If heat dissipation is not uniform, it can cause significant displacement of parts. When the gear comes into contact with oil, it begins to transform into martensite, and the material structure is complete. As the hardening of parts progresses, more material changes and internal stresses increase. If heat dissipation is asymmetric in the cross-section of the gear wheel, the stress caused by the formation of martensite can deform the part. The tool must be designed so that the gear enters the oil with minimal turbulence and is oriented so that the hardening flow is uniform from all sides.
Creep at high temperature occurs when a part is not properly supported during the carburizing process. Cycle times are very long - over 100 hours for some coatings. At this temperature, the metal moves or creeps, which results in increased ovality. Again, the key is proper tool design.

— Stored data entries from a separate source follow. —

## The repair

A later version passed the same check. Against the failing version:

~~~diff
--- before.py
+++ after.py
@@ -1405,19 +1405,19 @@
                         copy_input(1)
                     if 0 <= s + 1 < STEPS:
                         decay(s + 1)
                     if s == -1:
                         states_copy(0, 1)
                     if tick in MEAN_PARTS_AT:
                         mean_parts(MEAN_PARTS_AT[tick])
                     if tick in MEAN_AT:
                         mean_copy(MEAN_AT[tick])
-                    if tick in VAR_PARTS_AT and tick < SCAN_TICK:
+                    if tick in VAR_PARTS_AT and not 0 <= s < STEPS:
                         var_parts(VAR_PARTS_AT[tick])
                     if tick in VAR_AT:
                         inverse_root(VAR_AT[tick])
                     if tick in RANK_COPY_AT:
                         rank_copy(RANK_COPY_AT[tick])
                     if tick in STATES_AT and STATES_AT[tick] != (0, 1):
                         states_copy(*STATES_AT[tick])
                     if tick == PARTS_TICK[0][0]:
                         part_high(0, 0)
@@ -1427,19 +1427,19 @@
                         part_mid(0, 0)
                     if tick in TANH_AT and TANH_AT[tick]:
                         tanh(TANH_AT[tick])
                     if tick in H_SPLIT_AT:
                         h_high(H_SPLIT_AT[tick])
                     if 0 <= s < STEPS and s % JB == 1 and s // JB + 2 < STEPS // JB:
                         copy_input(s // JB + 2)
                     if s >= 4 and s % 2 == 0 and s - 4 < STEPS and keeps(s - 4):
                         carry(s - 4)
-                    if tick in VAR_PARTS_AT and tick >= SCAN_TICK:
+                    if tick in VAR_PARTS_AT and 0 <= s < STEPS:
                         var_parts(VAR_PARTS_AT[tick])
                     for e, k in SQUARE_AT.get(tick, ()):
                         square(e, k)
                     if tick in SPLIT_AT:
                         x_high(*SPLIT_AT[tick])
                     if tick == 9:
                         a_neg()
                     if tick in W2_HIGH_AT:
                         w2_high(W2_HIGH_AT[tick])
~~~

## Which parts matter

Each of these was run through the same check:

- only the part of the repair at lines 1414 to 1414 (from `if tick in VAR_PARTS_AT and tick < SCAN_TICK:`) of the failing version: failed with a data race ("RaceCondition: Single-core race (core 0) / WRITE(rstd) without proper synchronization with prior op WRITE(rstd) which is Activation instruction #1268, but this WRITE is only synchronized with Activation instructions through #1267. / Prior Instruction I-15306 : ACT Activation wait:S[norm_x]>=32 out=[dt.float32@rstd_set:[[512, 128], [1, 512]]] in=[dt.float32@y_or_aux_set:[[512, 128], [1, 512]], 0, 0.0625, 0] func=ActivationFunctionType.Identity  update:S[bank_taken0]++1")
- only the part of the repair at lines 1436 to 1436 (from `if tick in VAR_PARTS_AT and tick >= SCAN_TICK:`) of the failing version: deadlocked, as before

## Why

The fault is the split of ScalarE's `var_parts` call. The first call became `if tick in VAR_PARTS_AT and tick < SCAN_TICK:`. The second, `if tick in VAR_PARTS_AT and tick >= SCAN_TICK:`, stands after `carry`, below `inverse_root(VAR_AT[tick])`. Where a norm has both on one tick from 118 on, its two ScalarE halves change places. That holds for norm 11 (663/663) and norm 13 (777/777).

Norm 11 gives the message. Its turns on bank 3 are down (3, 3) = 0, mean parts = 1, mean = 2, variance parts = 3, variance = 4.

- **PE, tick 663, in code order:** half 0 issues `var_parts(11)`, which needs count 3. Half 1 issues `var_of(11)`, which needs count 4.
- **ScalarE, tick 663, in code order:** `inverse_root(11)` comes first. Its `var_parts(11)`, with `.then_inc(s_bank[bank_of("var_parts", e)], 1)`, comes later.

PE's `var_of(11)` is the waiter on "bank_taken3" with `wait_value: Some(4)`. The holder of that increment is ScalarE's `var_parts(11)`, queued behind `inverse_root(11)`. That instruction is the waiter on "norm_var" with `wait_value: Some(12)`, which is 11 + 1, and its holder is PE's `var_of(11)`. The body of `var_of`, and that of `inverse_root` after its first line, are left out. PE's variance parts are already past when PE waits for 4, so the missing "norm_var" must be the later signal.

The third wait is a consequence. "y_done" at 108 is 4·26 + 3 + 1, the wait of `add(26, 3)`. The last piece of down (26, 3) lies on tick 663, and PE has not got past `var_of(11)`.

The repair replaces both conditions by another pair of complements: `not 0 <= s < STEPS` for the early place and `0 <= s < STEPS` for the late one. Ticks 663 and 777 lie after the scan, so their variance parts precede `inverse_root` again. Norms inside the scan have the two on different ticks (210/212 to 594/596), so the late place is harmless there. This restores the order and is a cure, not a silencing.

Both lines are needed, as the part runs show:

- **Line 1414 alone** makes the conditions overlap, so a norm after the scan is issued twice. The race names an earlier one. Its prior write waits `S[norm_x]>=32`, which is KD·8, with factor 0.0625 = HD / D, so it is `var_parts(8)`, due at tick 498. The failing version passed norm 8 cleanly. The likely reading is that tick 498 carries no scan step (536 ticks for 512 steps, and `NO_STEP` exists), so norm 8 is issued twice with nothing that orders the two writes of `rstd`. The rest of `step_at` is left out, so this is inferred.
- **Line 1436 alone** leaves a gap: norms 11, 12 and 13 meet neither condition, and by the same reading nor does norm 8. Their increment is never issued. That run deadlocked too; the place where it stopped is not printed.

The vacuum carburizing process carried out in a blast furnace resulted in significantly better deformations compared to parts processed in a shaft furnace. When the deformation is small, a correction of the treatment can be made before heat treatment to reduce grinding after heat treatment. In addition, the depth of the ground shell can be adjusted, resulting in shorter heat treatment cycles and lower costs.
Microstructure
The flexibility of vacuum carburizing process variables allows for the design of each cycle to optimize the properties of the alloy subjected to heat treatment. The size and distribution of carbides in the carburized coating can be precisely controlled. The hardness distribution and depth can be predicted and adjusted to any specification.
Due to the fact that the process takes place in a vacuum, there is no oxygen. This eliminates the occurrence of intergranular oxidation (IGO) typical for endothermic atmospheric treatments. The presence of IGO requires heat treatment operations after such processes as full profile grinding or ballizing. Eliminating this reduces costs.
Summary
The vacuum carburizing process offers solutions to some of the challenges gear manufacturers face during heat treatment of parts. Innovative fixture design, uniform shell formation, reduced distortion, and elimination of IGO allow for better parts. Repeatable processes can be used to solve some of the toughest production problems. Gas carburizing can serve many functions (e.g. gear construction).